时间:2023-05-25  来源:  作者:莫颜汐
白衣儒生的脸越来红,嗫嚅着说不出话来。
见他也是个老实人,青鸢不想过多为难他,摆了摆手,让他退下。
“王后,浮灯主持的身子从靠近京城开始,就越来越差,也不知道为什么。”白衣儒生突然往前一步,小声说:“草民有一晚还看到他咬破指尖,用血在眉心点记,再把两张生辰八字用香炉焚化……”
“那是转运术啊。”青鸢心中一惊,她在岛上偷看高陵熠的书,其中一本乏黄的书里记载了这种办法。
荀泽在给谁转运?
他身子越来越差,难道就是这原因?
难道,荀泽一直在替她转运?
她的眼疾和心疾发作后,莫名其妙地就好了,每次他都用拇指推她的眉心,说是祈祷。是不是就是用这方法,替她挡去了眼疾和心疾?
若真如此……那也是他应该的,他活该!
青鸢心烦意乱地挥挥手,让白衣儒退下。
“王后,前面的学馆已经建好了。”一名侍卫大步过来,抱拳回话。
“去看看吧。”青鸢抛去脑中杂念,大步走向学馆。
这是当初的倾舞殿,用来享乐之处。现在摆上了桌椅,用做授课之处。她抚着木桌,轻轻点头,看这进度,要不了一个月,就能开馆了。
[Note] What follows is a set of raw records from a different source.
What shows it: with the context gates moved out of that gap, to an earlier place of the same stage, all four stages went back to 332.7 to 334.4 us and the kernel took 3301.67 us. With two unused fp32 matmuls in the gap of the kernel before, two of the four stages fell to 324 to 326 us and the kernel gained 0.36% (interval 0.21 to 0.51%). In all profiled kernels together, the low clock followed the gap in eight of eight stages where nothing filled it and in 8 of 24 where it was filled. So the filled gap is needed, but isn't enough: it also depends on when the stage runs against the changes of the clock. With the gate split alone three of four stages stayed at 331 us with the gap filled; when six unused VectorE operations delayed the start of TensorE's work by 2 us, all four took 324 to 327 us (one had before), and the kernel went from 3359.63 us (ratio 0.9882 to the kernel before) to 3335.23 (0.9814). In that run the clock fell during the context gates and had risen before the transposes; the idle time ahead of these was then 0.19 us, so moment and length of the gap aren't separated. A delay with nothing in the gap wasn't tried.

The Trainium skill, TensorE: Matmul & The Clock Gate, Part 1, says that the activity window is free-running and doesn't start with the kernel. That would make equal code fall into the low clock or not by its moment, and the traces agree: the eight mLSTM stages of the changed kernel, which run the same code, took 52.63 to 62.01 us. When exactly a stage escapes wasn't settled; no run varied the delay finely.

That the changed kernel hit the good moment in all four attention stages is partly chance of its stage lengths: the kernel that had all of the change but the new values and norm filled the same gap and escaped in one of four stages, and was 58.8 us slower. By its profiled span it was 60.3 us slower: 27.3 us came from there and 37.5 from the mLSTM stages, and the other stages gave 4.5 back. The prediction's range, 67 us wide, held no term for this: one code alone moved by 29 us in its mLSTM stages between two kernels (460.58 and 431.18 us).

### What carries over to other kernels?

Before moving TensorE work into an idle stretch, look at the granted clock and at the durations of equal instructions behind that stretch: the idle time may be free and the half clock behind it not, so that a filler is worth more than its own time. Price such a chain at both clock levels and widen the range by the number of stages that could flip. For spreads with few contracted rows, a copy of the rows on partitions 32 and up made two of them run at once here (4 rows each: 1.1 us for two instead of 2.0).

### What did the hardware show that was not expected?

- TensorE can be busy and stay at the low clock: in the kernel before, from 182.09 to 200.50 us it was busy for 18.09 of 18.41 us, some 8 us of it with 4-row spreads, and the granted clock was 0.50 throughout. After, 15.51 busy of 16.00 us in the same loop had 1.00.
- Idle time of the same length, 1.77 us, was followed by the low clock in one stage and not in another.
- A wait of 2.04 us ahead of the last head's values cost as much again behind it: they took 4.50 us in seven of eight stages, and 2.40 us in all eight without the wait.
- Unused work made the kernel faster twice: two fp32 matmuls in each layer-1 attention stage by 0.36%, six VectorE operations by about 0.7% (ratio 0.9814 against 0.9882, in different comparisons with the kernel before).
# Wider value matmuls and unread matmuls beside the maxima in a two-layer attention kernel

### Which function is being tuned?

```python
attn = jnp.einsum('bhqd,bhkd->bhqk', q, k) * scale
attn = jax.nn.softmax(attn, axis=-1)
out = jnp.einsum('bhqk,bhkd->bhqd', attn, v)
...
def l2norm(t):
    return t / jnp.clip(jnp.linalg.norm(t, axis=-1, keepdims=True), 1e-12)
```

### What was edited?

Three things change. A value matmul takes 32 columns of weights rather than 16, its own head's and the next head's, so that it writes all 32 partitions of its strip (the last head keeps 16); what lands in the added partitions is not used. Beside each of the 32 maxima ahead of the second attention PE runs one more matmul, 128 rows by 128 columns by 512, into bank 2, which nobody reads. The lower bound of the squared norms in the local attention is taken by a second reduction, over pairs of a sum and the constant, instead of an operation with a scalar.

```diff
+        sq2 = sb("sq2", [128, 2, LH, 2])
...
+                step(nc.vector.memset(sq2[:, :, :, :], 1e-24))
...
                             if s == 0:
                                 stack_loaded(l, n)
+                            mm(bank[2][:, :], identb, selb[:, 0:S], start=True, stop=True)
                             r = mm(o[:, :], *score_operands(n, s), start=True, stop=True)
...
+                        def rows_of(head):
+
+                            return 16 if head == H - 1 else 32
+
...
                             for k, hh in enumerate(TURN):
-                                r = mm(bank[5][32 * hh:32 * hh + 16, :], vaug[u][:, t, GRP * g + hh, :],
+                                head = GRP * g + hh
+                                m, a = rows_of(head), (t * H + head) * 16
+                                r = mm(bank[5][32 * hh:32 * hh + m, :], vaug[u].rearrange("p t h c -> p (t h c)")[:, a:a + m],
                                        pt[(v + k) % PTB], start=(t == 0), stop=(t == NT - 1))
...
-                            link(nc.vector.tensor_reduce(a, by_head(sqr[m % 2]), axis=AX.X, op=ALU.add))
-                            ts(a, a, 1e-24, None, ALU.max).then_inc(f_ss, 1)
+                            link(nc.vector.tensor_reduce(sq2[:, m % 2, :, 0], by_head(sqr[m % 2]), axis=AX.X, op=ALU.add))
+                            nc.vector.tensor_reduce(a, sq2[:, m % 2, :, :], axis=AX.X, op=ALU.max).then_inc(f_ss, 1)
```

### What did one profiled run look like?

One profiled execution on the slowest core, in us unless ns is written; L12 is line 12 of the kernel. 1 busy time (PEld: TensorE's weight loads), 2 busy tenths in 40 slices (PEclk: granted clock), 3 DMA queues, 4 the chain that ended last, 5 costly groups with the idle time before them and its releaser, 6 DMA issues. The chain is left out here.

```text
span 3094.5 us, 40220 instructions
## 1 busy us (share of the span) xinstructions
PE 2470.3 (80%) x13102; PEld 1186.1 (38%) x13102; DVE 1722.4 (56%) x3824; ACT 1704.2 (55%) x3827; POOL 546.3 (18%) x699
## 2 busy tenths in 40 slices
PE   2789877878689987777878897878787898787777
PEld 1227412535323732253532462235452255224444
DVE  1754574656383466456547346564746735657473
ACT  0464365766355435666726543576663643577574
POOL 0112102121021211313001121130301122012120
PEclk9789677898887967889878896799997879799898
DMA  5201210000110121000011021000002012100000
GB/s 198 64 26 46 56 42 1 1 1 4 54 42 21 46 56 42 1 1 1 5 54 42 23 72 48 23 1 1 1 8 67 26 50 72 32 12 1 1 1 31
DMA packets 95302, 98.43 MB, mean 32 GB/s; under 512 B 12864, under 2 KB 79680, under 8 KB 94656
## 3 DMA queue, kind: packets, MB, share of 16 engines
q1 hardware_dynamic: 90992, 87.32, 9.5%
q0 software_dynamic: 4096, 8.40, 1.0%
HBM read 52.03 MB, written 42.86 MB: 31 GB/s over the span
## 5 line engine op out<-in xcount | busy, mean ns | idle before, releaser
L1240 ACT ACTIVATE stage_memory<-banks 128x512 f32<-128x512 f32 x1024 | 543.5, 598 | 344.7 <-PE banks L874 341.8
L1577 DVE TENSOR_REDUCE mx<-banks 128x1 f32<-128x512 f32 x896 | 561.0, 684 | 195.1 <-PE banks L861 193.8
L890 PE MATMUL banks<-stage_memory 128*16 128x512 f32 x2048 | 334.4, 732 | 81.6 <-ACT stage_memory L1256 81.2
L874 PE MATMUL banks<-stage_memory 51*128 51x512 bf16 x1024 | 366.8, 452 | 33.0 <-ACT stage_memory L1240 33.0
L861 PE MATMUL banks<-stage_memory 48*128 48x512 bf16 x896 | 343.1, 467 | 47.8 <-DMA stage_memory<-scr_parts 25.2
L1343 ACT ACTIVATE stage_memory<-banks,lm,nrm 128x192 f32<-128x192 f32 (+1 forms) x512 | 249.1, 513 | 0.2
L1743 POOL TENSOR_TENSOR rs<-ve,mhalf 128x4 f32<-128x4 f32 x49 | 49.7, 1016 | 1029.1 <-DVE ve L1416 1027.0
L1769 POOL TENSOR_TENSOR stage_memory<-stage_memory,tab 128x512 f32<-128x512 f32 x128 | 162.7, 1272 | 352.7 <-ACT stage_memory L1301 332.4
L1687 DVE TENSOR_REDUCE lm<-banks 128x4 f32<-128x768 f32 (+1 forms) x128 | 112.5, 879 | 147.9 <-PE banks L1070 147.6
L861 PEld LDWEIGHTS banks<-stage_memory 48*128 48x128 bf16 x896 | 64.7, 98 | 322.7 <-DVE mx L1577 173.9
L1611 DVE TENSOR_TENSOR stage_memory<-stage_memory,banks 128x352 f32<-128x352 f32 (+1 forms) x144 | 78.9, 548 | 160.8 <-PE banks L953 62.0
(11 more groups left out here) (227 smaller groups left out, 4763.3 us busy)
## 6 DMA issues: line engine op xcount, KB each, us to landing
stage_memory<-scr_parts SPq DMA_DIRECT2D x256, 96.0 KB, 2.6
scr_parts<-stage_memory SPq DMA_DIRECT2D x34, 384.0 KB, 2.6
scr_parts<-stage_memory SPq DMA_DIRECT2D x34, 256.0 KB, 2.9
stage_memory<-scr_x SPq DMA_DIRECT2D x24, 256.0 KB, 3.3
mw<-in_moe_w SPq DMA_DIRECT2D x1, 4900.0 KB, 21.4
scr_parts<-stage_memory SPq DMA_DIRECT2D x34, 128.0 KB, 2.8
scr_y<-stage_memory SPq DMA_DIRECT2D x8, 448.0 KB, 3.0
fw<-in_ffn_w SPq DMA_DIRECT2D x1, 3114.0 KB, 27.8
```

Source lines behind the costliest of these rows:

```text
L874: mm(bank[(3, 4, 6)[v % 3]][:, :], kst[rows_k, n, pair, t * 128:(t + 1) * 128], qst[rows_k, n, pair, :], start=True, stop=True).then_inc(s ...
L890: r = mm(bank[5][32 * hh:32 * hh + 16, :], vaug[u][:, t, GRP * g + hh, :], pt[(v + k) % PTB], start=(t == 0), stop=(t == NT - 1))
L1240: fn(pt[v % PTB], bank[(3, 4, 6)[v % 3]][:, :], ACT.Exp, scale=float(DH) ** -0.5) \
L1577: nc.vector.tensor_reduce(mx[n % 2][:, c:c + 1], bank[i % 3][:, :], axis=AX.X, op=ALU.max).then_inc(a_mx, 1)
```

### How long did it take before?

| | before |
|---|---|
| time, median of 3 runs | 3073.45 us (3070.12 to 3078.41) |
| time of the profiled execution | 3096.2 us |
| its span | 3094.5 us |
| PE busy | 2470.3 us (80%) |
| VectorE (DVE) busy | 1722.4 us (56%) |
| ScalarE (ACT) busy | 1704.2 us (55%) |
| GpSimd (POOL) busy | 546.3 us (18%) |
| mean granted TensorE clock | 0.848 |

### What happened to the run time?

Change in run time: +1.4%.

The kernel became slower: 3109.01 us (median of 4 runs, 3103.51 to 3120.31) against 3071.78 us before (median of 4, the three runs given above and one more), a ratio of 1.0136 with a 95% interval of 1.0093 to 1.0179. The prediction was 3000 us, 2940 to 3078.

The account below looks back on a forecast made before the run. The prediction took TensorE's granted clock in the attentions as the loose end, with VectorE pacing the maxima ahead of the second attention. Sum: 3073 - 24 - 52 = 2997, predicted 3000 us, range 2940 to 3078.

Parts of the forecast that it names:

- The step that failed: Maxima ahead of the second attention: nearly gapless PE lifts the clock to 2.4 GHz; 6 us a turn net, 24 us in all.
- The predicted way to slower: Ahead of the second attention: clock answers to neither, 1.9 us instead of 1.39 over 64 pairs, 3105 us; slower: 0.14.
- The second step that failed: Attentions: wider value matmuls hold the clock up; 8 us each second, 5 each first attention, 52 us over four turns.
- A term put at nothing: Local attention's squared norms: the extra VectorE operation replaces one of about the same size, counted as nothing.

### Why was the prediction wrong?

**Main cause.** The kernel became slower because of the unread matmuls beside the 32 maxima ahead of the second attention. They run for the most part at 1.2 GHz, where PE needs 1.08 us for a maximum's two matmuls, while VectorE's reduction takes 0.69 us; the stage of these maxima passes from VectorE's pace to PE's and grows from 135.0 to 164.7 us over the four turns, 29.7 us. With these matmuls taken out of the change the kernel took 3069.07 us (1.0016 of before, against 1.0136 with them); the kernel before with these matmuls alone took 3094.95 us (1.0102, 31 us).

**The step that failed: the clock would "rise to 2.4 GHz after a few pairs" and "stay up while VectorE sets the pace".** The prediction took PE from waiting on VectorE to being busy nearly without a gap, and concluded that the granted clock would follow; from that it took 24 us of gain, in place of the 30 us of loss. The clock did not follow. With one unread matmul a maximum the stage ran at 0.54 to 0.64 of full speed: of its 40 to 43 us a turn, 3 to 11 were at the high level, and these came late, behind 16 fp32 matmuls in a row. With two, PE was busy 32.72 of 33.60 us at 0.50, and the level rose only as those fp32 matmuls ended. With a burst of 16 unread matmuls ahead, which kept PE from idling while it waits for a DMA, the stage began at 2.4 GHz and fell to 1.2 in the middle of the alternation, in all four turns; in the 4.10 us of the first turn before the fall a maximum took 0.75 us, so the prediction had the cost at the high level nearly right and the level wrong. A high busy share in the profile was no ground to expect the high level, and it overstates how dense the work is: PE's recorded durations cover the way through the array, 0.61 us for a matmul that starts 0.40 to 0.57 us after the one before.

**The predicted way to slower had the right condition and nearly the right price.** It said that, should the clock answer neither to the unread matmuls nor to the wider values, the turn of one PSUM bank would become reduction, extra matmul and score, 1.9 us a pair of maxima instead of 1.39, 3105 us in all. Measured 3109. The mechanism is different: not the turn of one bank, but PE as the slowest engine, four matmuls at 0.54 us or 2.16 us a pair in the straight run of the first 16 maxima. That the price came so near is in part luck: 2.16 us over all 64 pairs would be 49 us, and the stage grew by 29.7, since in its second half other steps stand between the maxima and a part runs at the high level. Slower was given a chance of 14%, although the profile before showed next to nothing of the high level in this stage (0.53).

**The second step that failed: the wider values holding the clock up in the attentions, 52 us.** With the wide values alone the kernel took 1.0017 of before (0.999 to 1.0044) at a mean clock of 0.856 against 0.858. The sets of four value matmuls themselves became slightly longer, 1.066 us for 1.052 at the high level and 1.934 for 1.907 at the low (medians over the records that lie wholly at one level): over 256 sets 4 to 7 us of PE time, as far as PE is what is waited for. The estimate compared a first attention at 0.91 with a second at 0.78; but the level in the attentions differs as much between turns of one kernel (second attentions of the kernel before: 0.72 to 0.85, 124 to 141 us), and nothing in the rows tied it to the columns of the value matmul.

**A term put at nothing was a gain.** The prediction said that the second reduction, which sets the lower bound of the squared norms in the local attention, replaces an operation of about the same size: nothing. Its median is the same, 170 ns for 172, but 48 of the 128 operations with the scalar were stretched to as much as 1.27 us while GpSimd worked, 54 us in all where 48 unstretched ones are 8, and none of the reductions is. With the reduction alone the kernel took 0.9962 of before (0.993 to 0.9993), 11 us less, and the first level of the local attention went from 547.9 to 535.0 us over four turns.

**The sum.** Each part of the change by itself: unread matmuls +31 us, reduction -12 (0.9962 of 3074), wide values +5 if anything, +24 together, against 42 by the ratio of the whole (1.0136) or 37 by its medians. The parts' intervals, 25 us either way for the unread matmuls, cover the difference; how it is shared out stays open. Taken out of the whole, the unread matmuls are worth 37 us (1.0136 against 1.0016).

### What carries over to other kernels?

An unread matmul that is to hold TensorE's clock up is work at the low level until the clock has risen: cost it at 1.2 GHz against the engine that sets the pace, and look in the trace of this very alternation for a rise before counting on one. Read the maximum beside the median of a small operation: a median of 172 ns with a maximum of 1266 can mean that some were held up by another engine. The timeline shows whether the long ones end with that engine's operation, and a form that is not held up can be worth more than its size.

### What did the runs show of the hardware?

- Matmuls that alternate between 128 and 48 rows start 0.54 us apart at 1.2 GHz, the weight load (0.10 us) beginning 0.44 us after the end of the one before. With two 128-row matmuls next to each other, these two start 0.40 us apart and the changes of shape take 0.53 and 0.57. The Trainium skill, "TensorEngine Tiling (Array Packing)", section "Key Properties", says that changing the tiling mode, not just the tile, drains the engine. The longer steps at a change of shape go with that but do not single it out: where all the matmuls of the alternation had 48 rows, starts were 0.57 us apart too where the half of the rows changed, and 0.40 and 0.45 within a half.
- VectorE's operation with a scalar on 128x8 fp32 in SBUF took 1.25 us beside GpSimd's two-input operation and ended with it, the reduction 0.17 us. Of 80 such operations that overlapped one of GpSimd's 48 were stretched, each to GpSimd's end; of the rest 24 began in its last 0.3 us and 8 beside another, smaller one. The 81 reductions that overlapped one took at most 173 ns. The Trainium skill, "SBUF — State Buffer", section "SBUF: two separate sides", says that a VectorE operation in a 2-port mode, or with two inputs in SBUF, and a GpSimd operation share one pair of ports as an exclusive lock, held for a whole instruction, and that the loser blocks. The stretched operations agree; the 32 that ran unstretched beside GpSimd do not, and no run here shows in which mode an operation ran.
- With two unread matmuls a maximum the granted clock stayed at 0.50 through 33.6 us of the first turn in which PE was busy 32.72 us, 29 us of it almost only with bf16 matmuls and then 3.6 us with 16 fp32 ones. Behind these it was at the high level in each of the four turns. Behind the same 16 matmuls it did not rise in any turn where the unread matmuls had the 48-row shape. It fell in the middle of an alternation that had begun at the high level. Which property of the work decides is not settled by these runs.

“王后,前面是各位大儒。”冷青往前看了一眼,小声提醒。
青鸢抬眸,只见十多名男子正往这边走来,这些人都是五十开外的年纪了,由地方推选,奉诏入京授学。
“见过王后。”他们在十多步之外就停下,跪下磕头。
“都起来吧,不必多礼。”青鸢主动迎上前去,笑着扶起了跪在最前面的一位大儒。这人年纪看上去最大,两鬓斑白,胡须垂胸。
那人起身,眉间不露痕迹地闪过一丝抗拒。
青鸢眼尖,看出他眼底的嫌恶,于是笑笑,环
顾众人,轻声说:“各位先生,可还习惯?若缺什么,只管说出来。”
“草民想请辞,草民只怕不能胜任。”长须男子立刻一揖到底,大声说。
青鸢怔了一下,这倒挺意外的,居然直接了当地违抗朝廷的命令。
“草民等也不能胜任,请王后开恩。”又有四人走上前来,一同跪到青鸢的面前。
“方夫子,哎,你们,你们这是干什么?”国学院管事之人上前来,急得满头大汗。他已经劝了这些人一整上午了,但他们还是坚持已见,要离开国学院回乡去。
“草民进京,本就是迫不得已,家中还有高堂,想侍奉身旁,尽孝送终。”长须男子不顾四周人生惧的眼神,继续大声说。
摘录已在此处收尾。